We expect that some users may have privacy concerns regarding the data collection of this project. Firstly, we ask that each user consents to our “Terms and Conditions” agreement that gives us permission to access their one-month YouTube data and share only their gender, age, language, and country of usage with others using the platform. This statement will declare in detail the data privacy policies and data security policies we must legally abide by. Unlike sites like Instagram, this personal data will be shared with no other companies, and the Terms and Conditions will legally explain “the ways in which users can control how and what information about them is being collected and stored” (Steinfeld, 2016). The social security numbers of our users will not be collected; each user will be administered a unique reference number to safeguard their privacy.We expect to rent a web/database server from Microsoft Azure which will then be stored in their European region. With this European-based storage, we understand that our site will be subject to the GDPR, the General Data Protection Regulation. This agreement will ensure that we responsibly store this data to comply with European law. Our main demographic is likely YouTube users, but we might have researchers who will be interested in the comparisons we make. To demonstrate how our project might be useful in this regard we are also running our own research in parallel as discussed below. 

Methodology: Sock-Puppet Research 

The selection of the method adopted for this study was made based on the emphasis on intervening and highlighting the biases of the YouTube recommender algorithm affecting the “home” page recommendations and visualizing these biases.
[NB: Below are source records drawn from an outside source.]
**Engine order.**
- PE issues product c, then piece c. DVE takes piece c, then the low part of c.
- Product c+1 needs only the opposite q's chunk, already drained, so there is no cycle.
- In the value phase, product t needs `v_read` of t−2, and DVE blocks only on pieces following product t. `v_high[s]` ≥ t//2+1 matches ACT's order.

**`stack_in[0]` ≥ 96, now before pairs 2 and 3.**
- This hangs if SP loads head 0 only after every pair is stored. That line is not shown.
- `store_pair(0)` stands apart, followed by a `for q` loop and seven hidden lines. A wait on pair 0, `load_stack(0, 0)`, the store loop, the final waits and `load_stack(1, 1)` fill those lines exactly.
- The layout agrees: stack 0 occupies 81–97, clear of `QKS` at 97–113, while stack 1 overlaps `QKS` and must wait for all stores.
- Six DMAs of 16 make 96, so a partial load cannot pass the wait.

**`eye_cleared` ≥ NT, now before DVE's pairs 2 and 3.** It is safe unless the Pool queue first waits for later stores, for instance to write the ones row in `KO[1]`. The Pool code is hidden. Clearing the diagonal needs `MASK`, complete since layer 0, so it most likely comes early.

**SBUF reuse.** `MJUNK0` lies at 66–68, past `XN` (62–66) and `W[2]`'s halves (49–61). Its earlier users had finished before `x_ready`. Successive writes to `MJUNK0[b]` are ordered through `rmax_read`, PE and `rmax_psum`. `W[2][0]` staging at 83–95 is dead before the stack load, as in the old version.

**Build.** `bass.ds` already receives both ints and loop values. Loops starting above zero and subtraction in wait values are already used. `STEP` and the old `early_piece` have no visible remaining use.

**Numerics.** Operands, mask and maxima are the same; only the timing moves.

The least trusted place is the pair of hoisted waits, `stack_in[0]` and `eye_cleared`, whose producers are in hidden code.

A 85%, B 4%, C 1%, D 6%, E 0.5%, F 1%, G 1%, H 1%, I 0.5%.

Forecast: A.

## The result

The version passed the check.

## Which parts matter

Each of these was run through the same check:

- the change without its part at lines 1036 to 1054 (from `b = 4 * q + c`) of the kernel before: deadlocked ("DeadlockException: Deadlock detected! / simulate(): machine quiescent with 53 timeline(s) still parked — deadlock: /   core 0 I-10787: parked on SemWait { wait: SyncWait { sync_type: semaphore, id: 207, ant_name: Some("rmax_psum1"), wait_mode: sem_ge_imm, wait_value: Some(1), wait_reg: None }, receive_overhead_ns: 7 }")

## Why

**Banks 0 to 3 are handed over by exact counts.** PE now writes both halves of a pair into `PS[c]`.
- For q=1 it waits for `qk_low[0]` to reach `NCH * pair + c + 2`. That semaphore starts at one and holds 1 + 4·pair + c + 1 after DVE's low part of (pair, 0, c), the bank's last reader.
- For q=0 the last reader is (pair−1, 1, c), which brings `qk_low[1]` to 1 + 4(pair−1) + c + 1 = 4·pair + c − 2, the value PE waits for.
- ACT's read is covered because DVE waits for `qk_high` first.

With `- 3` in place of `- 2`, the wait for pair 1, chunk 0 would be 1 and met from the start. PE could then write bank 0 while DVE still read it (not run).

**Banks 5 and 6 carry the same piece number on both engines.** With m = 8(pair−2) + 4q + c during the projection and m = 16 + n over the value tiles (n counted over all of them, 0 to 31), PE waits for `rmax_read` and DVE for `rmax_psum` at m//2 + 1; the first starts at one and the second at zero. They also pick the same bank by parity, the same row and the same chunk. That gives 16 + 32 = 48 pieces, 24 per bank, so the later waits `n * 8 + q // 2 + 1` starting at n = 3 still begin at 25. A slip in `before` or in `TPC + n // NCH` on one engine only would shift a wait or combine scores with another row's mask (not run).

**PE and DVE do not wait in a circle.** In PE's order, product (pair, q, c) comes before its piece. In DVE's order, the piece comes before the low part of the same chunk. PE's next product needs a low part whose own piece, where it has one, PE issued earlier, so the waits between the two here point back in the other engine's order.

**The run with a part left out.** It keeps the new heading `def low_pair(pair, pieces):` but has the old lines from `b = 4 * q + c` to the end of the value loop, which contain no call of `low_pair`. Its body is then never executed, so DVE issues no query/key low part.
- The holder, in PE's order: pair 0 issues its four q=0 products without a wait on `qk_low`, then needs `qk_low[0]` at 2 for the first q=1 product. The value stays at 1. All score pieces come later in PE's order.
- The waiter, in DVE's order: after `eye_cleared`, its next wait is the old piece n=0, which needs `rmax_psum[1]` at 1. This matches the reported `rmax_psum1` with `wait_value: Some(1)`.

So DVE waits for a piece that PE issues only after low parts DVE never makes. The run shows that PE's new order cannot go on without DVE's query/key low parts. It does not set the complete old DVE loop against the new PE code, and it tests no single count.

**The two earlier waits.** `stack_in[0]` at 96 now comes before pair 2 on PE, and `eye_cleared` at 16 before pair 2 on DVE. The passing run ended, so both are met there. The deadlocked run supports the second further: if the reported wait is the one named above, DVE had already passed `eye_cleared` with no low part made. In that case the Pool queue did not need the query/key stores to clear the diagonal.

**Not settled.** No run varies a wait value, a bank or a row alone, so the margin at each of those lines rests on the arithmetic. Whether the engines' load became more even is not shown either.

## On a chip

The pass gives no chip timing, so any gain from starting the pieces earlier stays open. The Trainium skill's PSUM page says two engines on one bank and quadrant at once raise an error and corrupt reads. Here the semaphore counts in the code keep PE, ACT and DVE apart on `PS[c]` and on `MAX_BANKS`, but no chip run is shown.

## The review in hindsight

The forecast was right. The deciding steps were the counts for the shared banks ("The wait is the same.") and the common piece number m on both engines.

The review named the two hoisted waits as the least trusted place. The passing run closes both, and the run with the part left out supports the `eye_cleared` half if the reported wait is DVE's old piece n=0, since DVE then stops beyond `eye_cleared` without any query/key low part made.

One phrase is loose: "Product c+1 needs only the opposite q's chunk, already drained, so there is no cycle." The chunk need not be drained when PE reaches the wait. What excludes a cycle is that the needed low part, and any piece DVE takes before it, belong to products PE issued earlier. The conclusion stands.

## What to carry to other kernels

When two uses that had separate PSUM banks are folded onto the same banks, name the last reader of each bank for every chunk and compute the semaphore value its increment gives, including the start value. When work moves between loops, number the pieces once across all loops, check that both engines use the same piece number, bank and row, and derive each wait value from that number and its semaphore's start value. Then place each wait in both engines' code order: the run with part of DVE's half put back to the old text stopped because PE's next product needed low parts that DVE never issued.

Therefore, we concluded that a “sock puppet” method paired with data collection using the YouTube Tracking Exposed tool would be a fitting and direct approach in collecting and analyzing data. 

Sock puppets are usually associated with fraud, spamming, cyberbullying, and discrimination (Sweney, 2008). In digital media, a sock puppet is defined as “A user account that is controlled by an individual (or puppetmaster) who controls at least one other user account” (Wang, et al., 2018). Sock puppets in this study, however, are used differently since the actions taken by them would be limited to visiting the homepage and subscribing to channels only.  
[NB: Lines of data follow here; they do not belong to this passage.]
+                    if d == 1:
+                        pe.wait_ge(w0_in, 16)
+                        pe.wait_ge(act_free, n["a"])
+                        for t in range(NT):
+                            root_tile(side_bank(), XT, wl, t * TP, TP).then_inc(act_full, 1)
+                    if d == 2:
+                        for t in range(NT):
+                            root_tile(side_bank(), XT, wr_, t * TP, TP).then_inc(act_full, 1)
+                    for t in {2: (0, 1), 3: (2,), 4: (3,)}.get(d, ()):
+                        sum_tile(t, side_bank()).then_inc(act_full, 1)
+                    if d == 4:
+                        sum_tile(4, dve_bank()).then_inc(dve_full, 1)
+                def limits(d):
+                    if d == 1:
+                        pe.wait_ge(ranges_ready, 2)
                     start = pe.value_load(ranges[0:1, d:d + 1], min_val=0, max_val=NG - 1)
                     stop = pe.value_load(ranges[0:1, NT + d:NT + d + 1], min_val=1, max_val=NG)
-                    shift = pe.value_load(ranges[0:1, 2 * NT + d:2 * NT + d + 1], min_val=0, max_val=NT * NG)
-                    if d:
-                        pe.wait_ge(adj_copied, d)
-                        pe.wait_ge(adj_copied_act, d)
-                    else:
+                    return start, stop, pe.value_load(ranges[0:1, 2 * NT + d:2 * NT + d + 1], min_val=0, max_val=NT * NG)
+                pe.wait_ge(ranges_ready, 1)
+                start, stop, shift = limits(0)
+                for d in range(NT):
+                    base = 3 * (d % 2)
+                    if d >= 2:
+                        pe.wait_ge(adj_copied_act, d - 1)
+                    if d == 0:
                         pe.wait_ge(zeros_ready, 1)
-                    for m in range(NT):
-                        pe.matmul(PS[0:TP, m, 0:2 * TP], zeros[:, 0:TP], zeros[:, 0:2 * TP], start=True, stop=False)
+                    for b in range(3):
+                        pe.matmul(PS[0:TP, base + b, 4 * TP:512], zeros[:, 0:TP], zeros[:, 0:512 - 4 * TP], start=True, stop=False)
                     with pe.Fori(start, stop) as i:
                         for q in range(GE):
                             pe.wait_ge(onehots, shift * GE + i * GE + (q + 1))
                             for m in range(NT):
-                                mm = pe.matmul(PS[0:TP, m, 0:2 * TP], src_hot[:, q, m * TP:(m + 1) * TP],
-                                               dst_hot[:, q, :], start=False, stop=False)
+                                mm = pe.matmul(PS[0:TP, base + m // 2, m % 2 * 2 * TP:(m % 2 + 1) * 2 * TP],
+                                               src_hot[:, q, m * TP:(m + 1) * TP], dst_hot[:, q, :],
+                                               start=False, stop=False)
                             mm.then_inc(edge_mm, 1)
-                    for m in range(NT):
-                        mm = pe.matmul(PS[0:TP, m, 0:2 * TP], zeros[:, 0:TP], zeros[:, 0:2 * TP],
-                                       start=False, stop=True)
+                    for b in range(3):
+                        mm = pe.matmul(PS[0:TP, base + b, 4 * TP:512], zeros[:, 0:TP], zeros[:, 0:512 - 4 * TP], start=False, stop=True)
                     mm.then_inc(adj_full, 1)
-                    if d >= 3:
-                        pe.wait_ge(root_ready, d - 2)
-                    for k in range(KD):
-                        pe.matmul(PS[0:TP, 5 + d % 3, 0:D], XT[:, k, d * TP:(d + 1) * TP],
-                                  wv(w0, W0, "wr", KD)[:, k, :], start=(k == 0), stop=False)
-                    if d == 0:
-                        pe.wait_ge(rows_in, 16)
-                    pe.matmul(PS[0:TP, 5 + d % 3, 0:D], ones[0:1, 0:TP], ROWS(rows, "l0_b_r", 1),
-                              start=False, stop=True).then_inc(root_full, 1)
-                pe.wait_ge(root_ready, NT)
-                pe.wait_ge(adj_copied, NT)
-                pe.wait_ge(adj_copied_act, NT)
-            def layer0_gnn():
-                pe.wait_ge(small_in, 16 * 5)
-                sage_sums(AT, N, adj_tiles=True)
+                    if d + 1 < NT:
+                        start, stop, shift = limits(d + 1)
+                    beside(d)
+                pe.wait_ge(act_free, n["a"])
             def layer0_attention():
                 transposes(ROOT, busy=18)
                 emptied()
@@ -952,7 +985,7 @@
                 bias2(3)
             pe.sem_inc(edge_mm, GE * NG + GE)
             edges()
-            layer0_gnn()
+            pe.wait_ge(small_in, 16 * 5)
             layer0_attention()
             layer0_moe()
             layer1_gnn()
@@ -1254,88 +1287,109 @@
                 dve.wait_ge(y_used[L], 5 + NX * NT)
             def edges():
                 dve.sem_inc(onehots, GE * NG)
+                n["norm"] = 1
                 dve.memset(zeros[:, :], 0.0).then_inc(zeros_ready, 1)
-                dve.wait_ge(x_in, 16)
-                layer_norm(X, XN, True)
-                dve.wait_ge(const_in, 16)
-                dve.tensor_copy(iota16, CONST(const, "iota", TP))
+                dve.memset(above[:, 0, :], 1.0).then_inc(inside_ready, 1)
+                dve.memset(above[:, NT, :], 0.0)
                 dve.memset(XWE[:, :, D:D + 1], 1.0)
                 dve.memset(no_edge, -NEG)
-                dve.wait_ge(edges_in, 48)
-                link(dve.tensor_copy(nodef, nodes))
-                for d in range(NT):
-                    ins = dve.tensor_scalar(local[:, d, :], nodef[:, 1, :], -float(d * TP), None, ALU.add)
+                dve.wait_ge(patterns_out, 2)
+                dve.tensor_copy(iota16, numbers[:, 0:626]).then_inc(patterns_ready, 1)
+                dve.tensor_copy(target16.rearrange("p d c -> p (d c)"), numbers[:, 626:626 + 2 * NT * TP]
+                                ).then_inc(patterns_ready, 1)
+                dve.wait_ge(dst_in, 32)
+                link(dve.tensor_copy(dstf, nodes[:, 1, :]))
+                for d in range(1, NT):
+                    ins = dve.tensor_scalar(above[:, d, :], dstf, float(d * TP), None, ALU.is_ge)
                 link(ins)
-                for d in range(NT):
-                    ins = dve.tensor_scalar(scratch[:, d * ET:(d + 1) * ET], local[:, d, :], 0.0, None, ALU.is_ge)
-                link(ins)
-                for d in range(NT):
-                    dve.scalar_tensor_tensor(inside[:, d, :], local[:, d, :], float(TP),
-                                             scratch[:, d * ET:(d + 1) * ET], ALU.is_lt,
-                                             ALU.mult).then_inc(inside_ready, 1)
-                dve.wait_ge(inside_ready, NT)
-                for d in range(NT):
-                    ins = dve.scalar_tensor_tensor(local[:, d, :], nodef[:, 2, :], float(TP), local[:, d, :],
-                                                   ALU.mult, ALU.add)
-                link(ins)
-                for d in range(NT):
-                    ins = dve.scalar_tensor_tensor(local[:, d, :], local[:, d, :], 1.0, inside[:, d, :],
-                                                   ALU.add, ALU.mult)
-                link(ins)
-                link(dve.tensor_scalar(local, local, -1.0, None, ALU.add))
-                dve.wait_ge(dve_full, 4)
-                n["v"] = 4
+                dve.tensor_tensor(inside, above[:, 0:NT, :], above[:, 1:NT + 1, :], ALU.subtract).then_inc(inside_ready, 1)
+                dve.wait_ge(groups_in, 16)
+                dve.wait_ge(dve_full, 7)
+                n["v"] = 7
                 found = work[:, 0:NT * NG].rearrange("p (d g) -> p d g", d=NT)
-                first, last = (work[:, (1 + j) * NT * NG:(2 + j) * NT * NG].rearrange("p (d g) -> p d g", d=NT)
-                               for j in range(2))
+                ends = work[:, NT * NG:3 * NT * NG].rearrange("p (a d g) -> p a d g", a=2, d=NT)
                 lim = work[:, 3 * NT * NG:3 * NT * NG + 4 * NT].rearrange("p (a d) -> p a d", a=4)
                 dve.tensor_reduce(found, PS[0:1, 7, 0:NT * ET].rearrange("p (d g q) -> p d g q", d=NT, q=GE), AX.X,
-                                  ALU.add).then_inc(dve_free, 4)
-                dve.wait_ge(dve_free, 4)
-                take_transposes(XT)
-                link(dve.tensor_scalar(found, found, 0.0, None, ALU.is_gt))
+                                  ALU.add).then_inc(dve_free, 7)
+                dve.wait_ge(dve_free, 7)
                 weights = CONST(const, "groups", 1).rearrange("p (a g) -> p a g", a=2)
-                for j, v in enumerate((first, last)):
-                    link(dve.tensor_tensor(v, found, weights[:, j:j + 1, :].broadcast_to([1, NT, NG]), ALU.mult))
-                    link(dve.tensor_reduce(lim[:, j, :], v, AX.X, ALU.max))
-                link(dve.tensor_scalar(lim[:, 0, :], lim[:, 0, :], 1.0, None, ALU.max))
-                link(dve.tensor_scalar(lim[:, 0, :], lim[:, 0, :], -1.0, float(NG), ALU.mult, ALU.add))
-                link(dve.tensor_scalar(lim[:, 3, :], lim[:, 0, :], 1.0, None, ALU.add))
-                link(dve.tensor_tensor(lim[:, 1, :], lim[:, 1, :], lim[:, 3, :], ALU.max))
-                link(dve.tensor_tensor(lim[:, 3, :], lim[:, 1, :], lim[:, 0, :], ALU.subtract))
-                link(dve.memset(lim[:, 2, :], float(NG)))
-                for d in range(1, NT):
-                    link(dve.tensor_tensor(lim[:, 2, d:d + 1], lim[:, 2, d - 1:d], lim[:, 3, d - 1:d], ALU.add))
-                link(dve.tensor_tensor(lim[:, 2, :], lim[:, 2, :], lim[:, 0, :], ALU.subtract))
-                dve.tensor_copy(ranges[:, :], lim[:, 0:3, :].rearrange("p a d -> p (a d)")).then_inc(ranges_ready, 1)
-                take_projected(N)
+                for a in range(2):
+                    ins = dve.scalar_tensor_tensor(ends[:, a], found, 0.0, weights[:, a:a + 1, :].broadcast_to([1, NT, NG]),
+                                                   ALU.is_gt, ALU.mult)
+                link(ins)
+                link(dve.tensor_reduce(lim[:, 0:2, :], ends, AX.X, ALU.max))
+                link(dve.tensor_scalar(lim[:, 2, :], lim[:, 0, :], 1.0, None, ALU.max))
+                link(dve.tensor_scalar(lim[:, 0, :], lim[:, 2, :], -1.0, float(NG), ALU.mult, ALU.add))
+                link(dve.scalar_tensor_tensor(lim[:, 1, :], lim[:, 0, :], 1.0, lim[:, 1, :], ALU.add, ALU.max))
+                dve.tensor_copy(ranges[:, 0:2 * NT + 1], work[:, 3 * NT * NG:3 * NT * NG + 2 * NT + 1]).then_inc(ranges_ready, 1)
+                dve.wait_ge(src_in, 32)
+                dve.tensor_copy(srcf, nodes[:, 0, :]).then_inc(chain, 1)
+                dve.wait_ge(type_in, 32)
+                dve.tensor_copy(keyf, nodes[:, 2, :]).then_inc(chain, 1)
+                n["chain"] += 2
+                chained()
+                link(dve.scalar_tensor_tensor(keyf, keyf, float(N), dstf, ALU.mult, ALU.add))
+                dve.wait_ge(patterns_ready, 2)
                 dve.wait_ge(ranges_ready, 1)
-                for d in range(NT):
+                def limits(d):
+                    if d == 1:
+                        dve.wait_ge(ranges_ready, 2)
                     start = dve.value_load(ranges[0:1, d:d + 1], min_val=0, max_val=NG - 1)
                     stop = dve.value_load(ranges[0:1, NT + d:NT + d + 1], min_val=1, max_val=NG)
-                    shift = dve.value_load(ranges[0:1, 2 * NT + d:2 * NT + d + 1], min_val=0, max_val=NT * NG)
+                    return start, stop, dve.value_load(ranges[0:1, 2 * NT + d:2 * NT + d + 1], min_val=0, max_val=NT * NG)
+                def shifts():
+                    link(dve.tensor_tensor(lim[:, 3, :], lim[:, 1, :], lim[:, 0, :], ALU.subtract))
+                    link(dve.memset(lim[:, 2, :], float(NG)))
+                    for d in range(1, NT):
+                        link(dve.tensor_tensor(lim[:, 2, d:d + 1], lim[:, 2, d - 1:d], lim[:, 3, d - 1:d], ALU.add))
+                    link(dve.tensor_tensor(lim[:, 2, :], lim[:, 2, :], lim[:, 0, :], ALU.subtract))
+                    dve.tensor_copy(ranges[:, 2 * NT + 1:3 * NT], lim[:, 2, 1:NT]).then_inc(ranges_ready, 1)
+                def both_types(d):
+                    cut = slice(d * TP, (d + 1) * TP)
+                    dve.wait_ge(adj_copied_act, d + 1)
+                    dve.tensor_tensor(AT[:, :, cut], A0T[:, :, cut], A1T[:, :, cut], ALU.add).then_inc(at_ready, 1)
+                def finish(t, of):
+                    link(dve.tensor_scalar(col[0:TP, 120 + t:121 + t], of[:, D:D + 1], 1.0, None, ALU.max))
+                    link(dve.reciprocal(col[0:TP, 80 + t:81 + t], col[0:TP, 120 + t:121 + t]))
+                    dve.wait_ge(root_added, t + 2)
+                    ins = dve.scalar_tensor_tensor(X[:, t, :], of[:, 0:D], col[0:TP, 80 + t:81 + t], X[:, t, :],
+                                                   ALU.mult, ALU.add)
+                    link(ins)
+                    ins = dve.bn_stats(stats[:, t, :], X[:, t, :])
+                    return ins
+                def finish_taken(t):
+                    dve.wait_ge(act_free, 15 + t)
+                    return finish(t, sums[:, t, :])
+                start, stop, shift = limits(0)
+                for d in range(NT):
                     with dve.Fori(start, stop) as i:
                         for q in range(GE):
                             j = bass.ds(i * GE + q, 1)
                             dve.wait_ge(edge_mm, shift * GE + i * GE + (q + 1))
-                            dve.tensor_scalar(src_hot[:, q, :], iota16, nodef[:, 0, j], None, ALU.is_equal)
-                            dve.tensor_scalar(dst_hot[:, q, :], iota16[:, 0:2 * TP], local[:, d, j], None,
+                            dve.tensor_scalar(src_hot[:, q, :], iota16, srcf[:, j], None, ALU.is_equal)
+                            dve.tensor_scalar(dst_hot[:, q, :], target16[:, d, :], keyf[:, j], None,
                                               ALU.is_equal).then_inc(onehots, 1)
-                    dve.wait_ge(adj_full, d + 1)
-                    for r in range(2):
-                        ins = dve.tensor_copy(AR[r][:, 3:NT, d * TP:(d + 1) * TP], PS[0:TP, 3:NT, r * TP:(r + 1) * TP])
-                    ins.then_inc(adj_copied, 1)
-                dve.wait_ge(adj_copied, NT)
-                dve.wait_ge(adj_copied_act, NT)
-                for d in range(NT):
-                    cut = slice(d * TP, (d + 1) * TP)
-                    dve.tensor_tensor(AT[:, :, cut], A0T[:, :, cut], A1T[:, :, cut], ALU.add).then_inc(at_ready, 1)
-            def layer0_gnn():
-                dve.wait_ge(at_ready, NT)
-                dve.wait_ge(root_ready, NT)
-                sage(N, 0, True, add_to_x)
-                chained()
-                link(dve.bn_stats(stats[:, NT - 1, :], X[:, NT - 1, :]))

For this study, language, country, age and gender were controlled variables as we wanted to see the differences in recommendations related to these factors. Another point of inquiry is the effect of subscriptions to YouTube channels on the different “home” pages. To observe these, eight different sock puppets were created of which four selected “Germany” and “German” as location and language preference. For the other four accounts “Turkish” and “Turkey” were selected. Half of the accounts were female, and the other half were male and half of them were twenty and the other half fifty years old. These accounts subscribed to thirty channels which were selected from the fifty most influential YouTube channels on the social media analytics platform Socialblade (Socialblade, n.d.).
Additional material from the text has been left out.